Figure 1: In the Haase group, we design in vitro microfluidic platforms to investigate vascular pathology. Work in the lab involves the engineering and design of vascular constructs (devices similar to the one shown), as well as microscopy and biological techniques. We generate perfusable vessels and monitor changes in vascular morphology, gene expression and barrier function.
Figure 2: The Haase group will develop platforms to integrate vascular networks with mechanical cues.
a. Strategies will exploit mechanical cues to increase cardiomyocyte differentiation of iPSCs.
b. An example of a vascularised cardiac construct developed in the lab.
+++ At EMBL from October 2019 +++
The Haase group develops novel 3D vascularised in vitro tissues for disease modelling, drug development and regenerative medicine.
Previous and current research
Microvessels are our earliest functional organs, and their dysfunction is linked to numerous diseases. The Haase group focuses on the development of novel in vitro human assays for examining the pathology of vascular disease, with a particular focus on those related to endocrine disorders and genetic differences stemming from sex. Our group has expertise in generating perfusable 3D in vitro vascular models. By incorporating self-assembled microvessels with tissue-specific cells, our capillary systems are used to investigate vasculogenesis (vessel formation) as well as microvascular pathologies. Our interdisciplinary group employs engineered platforms to investigate the role of physiological and pathological levels of mechanical cues on vascular development.
As tissue engineers, we employ a variety of fabrication, microscopy and biological techniques to ultimately increase our understanding of complex vascularised tissues.
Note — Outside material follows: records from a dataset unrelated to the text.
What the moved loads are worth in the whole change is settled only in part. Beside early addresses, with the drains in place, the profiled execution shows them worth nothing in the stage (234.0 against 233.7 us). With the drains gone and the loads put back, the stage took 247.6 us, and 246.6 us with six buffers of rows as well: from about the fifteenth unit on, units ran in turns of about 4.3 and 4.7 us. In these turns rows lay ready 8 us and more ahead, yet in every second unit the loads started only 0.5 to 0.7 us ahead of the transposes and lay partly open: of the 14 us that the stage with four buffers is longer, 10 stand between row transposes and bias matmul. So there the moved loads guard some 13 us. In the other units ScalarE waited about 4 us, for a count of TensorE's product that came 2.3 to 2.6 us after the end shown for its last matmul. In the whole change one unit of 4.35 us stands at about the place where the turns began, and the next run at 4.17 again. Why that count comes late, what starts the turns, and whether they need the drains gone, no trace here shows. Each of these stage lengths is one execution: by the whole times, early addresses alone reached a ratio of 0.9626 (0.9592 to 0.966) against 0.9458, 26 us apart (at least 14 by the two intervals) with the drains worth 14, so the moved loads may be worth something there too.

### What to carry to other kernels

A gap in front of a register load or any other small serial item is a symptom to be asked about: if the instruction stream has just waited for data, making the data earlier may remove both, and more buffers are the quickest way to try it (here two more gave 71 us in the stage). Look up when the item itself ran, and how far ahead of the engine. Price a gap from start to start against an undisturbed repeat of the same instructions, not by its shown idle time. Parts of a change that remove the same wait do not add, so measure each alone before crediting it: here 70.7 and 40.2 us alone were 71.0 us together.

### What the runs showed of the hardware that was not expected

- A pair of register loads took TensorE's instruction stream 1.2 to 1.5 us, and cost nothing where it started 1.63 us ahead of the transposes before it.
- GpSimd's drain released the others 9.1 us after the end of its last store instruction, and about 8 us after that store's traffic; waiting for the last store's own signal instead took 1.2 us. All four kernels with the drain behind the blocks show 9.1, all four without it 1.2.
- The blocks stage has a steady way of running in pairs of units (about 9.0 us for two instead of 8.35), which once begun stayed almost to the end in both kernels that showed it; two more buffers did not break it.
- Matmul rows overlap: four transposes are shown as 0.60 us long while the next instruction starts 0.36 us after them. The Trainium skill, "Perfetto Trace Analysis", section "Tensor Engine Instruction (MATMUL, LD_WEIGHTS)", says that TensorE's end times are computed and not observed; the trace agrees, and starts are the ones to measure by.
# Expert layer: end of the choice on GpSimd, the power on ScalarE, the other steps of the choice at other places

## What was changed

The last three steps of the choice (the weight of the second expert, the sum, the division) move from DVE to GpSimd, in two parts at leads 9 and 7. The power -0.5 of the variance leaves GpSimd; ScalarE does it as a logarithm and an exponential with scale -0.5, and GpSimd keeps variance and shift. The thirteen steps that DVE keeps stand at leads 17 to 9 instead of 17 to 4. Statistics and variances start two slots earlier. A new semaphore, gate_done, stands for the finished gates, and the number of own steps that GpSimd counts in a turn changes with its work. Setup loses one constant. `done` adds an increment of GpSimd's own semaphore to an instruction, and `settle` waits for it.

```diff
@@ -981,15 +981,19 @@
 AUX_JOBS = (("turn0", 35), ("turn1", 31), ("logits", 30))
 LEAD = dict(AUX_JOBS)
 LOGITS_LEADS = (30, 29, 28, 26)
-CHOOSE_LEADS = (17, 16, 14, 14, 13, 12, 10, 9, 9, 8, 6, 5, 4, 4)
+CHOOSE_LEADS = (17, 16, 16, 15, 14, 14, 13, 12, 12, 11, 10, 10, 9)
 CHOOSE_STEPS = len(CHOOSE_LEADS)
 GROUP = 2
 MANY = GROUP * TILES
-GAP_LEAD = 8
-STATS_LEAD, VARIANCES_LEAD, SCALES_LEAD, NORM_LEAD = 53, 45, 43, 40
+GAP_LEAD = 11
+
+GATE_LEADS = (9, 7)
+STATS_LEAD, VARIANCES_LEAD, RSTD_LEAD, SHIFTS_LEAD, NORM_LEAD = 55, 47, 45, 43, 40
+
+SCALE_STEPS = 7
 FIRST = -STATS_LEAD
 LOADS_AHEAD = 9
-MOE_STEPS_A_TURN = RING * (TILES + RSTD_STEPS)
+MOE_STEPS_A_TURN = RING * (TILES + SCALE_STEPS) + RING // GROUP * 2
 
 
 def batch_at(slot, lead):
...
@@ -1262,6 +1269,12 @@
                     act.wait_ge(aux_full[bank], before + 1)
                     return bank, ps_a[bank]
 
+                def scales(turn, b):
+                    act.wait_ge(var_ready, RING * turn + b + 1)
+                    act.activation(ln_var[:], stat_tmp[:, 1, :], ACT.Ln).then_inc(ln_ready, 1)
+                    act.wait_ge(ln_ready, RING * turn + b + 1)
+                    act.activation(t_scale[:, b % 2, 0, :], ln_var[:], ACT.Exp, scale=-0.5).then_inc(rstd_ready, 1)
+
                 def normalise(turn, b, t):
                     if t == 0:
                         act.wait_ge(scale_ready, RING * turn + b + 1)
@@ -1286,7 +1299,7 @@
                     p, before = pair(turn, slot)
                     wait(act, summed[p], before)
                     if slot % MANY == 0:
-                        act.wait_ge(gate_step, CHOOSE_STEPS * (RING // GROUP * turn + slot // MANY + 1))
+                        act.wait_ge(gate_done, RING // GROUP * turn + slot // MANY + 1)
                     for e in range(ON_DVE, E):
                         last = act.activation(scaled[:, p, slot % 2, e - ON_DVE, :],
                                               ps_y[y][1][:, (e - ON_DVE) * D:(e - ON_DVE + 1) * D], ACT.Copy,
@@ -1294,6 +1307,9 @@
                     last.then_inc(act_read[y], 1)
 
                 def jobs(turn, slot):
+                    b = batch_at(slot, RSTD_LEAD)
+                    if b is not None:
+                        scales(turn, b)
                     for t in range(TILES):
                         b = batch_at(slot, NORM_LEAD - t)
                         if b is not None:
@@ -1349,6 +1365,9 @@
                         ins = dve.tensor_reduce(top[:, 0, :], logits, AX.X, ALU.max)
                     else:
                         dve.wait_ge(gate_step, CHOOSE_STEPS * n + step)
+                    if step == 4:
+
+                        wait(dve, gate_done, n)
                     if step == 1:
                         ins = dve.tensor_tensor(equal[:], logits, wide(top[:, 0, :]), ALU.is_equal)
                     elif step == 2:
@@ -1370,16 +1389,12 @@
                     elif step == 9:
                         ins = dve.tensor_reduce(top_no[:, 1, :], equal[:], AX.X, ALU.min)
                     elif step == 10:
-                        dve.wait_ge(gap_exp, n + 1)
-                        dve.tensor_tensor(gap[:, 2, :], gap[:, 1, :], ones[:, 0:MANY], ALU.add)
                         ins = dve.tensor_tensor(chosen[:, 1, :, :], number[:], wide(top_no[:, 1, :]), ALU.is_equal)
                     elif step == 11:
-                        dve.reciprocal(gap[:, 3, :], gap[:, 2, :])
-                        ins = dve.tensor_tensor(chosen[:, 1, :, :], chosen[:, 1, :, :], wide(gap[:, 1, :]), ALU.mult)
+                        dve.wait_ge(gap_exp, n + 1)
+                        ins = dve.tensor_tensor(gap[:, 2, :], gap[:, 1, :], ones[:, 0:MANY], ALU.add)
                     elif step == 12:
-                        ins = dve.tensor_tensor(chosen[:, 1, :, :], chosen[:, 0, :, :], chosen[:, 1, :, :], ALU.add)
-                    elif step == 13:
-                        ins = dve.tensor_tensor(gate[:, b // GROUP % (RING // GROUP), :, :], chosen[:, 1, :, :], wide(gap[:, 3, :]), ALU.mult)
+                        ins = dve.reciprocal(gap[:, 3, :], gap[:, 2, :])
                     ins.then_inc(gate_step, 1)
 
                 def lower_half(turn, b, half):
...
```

Our group will work closely with clinicians and experts in modelling to develop physiological platforms for practical and predictive uses.
Future projects and goals
The Haase group develops strategies to vascularise organoids, spheroids and tissue grafts, with a particular focus on cardiac tissues. A long-term goal of the lab will be to implement our vascularised platforms for preclinical use.
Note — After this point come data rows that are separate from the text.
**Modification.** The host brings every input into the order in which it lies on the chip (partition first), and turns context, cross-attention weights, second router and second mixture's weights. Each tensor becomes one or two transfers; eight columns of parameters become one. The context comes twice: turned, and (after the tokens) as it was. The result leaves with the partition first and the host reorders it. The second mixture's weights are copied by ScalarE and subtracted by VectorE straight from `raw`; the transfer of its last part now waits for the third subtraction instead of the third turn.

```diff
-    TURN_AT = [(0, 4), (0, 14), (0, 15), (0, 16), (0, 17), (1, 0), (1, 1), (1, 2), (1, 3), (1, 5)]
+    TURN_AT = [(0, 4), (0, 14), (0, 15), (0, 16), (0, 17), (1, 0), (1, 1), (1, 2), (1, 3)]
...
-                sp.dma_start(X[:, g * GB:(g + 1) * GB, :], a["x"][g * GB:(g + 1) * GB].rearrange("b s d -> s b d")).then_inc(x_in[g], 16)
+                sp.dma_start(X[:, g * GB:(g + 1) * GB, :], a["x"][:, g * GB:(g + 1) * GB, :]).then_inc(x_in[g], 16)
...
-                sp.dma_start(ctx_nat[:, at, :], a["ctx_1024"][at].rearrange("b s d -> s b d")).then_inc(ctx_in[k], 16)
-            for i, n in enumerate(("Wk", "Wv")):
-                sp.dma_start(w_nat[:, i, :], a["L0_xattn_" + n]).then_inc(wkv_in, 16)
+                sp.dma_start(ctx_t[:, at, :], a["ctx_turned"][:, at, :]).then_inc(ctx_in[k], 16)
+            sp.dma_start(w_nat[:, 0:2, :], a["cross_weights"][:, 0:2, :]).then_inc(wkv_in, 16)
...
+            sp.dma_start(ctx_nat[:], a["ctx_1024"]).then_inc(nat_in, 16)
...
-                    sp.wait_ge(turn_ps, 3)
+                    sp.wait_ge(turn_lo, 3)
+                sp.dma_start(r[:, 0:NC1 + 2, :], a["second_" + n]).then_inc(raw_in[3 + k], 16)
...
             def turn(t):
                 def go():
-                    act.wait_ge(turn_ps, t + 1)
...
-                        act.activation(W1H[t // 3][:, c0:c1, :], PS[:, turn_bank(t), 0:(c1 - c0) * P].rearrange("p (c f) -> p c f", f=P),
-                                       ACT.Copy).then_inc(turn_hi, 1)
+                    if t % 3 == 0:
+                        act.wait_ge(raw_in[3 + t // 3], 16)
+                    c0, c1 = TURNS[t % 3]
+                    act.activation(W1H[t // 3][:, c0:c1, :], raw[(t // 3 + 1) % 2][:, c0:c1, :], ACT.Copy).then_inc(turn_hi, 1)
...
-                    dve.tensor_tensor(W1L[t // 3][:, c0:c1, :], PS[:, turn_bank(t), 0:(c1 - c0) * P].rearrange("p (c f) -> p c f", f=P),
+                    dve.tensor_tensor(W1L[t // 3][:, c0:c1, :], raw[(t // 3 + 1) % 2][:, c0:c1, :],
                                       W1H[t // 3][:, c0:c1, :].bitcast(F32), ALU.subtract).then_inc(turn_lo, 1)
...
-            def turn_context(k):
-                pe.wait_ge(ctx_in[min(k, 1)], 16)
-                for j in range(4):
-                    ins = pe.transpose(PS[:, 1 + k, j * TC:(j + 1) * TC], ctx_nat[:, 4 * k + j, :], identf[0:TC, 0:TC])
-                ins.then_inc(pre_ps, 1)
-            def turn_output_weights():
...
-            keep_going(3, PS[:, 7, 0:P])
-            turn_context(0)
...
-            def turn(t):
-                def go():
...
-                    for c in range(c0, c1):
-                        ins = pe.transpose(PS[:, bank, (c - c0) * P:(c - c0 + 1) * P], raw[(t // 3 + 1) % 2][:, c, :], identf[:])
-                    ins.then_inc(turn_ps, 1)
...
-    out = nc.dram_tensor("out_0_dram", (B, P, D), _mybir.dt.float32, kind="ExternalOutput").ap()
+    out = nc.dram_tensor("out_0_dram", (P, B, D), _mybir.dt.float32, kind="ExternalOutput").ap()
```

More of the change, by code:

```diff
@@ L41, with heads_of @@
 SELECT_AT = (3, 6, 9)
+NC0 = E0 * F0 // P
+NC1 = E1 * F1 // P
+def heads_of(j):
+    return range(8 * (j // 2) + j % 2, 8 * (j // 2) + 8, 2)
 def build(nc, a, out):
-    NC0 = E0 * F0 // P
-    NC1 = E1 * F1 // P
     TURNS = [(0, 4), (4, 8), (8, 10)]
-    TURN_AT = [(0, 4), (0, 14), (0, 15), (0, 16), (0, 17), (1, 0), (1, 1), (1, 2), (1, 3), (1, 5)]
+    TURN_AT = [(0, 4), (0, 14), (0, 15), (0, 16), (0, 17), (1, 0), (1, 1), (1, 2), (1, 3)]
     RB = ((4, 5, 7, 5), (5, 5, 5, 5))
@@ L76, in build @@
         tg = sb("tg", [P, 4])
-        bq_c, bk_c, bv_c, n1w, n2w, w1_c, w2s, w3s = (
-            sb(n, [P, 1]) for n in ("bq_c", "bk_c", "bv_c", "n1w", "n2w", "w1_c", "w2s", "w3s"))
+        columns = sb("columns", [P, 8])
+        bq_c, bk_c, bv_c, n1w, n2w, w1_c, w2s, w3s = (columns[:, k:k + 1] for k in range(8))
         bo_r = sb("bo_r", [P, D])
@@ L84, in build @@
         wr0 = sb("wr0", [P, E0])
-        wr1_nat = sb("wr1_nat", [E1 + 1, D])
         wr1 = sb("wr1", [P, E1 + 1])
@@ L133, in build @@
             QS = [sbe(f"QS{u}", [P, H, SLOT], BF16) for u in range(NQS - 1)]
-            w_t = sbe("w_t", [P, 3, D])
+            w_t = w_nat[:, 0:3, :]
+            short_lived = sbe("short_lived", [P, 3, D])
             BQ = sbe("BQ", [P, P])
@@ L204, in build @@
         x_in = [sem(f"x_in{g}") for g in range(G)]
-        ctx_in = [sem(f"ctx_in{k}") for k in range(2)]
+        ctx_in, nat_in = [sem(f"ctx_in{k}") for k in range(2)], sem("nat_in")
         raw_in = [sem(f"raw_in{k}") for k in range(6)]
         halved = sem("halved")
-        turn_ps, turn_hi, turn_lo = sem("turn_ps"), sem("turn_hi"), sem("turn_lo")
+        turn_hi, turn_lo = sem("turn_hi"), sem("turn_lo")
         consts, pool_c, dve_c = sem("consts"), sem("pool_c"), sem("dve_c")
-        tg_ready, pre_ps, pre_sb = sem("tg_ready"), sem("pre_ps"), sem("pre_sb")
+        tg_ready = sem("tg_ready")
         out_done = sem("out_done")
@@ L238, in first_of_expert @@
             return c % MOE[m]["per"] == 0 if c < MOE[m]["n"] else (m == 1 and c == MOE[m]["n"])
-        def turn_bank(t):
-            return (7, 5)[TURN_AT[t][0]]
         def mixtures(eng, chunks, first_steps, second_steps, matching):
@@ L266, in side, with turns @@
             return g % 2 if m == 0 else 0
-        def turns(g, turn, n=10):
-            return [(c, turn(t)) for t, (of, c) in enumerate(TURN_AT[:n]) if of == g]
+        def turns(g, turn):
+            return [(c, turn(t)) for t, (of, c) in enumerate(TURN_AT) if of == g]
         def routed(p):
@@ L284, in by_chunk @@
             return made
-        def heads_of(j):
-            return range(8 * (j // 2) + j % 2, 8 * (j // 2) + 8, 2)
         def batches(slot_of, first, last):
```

Our group will generate scalable human vasculature using cells derived from induced pluripotent stem cells (iPSCs). By fusing perfusable capillaries with larger vessels we aim to form complete arteriole-capillary and capillary-venule connections in vitro. This work will involve microfluidic platform development and integrated actuation, as well as differentiation of human iPSCs. We will explore effects of vasodilation and re-circulating flow on-chip.
One of our aims is to vascularise tumour spheroid and organoid systems to develop physiological drug screening platforms. Integrating vasculature with iPSC-derived spheroid and organoid cultures (from healthy and diseased sources) will facilitate investigation of heterotypic cell interactions, physiologically relevant drug dissemination, and prolonged culture of microtissues. Our work will involve significant characterisation of microvessels and surrounding matrix, using tools such as atomic force microscopy (AFM) and mass spectrometry. Our long-term goal will be to use these systems for interrogation by targeted antibodies and small molecules.
One focus will be to exploit mechanical cues to promote iPSC differentiation and the development of mature cardiac tissue constructs. Compressive/tensile strains will be used to direct early cardiomyocyte differentiation in 3D. We will assess and manipulate cardiac function using electrical and mechanical forces. Strategies will be employed to form thick vascularised cardiac patches.